___ DATA FOR THIS TASK ___

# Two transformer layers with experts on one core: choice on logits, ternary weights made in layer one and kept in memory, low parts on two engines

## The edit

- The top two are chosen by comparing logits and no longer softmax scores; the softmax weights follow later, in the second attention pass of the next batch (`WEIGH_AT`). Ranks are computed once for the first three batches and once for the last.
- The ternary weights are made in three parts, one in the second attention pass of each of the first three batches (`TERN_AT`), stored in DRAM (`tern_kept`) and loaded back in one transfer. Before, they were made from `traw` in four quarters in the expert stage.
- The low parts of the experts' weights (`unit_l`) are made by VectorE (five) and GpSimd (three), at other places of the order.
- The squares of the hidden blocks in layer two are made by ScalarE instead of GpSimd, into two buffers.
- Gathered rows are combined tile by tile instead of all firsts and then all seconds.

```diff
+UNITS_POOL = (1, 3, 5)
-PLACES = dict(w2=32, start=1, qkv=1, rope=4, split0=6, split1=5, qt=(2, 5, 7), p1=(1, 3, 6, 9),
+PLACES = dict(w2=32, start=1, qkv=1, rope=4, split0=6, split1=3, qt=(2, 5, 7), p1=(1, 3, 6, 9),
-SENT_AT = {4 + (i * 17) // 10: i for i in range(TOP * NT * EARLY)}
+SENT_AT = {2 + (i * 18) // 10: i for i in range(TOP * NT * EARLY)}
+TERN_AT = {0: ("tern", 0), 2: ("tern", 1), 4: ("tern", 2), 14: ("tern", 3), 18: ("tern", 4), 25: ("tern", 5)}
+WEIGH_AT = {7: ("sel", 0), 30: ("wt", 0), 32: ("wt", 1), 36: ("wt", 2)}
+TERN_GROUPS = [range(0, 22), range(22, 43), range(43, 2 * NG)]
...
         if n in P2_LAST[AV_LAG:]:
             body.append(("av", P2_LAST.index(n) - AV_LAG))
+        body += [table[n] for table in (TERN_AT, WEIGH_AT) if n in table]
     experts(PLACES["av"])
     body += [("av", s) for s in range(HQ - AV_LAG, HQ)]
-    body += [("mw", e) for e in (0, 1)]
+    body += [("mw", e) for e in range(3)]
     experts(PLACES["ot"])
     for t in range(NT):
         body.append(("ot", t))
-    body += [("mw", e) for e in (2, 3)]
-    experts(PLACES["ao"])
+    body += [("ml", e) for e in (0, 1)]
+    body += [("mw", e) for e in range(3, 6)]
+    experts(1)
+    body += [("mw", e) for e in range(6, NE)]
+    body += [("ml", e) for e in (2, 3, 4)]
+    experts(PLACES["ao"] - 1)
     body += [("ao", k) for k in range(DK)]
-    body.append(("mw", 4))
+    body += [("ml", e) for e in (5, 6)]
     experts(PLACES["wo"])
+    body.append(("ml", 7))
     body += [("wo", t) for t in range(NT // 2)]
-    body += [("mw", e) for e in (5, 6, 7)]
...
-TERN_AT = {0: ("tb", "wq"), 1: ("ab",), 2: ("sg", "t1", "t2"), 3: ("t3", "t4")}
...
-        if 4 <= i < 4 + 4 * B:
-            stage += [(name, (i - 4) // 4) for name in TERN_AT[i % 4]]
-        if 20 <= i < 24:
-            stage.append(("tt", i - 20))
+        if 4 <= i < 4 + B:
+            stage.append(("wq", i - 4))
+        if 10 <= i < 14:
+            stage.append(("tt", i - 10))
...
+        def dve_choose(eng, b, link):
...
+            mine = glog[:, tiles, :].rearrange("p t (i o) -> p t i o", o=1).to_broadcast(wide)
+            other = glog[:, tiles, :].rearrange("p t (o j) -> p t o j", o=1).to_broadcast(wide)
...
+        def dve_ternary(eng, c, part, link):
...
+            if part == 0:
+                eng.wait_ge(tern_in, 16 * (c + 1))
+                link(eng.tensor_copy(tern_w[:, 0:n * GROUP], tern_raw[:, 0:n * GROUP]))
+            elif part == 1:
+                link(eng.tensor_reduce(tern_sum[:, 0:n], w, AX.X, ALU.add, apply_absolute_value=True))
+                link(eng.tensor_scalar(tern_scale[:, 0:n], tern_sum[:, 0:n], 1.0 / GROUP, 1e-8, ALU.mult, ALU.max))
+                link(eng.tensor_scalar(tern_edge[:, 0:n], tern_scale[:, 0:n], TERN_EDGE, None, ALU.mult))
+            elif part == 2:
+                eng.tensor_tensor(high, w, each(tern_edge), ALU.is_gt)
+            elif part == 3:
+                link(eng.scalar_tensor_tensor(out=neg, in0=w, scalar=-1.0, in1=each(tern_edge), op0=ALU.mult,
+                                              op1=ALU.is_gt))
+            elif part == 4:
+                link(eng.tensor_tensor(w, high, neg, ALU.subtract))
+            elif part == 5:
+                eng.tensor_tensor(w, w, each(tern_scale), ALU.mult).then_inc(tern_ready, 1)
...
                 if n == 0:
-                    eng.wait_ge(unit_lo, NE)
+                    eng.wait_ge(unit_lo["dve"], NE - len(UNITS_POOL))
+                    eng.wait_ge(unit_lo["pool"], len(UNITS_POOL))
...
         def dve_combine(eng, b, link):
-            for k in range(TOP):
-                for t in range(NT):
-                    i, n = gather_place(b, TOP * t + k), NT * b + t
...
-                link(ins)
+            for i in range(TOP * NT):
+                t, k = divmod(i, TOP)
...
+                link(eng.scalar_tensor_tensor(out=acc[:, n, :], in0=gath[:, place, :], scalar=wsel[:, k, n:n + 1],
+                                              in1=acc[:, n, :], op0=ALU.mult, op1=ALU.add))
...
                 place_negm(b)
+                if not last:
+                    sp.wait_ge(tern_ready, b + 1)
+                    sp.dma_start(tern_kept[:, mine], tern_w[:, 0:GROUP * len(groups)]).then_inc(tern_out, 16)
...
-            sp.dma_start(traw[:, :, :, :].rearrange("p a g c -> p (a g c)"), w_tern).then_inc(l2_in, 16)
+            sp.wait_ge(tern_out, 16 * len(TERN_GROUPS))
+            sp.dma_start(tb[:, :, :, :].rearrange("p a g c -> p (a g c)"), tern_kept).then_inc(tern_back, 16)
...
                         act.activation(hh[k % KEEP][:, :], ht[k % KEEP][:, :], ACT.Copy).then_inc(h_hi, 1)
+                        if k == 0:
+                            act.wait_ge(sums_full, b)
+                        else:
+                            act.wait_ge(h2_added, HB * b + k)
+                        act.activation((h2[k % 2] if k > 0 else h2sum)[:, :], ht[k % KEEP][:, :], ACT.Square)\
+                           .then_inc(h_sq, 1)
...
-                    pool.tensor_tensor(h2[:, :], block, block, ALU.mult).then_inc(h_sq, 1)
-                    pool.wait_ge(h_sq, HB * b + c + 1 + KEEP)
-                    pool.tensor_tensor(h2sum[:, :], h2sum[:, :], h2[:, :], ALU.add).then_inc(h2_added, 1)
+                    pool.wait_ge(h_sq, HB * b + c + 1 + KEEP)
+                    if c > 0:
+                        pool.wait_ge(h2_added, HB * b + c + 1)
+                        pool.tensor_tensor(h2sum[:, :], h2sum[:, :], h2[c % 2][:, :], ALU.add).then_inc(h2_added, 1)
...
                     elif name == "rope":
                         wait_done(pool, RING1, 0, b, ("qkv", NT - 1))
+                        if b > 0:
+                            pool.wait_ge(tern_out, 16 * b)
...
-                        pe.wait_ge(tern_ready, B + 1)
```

___

EXERCISE DETAILS: Write out every line from the entries where "activation" appears.

RESULT:
                         act.activation(hh[k % KEEP][:, :], ht[k % KEEP][:, :], ACT.Copy).then_inc(h_hi, 1)
+                        act.activation((h2[k % 2] if k > 0 else h2sum)[:, :], ht[k % KEEP][:, :], ACT.Square)\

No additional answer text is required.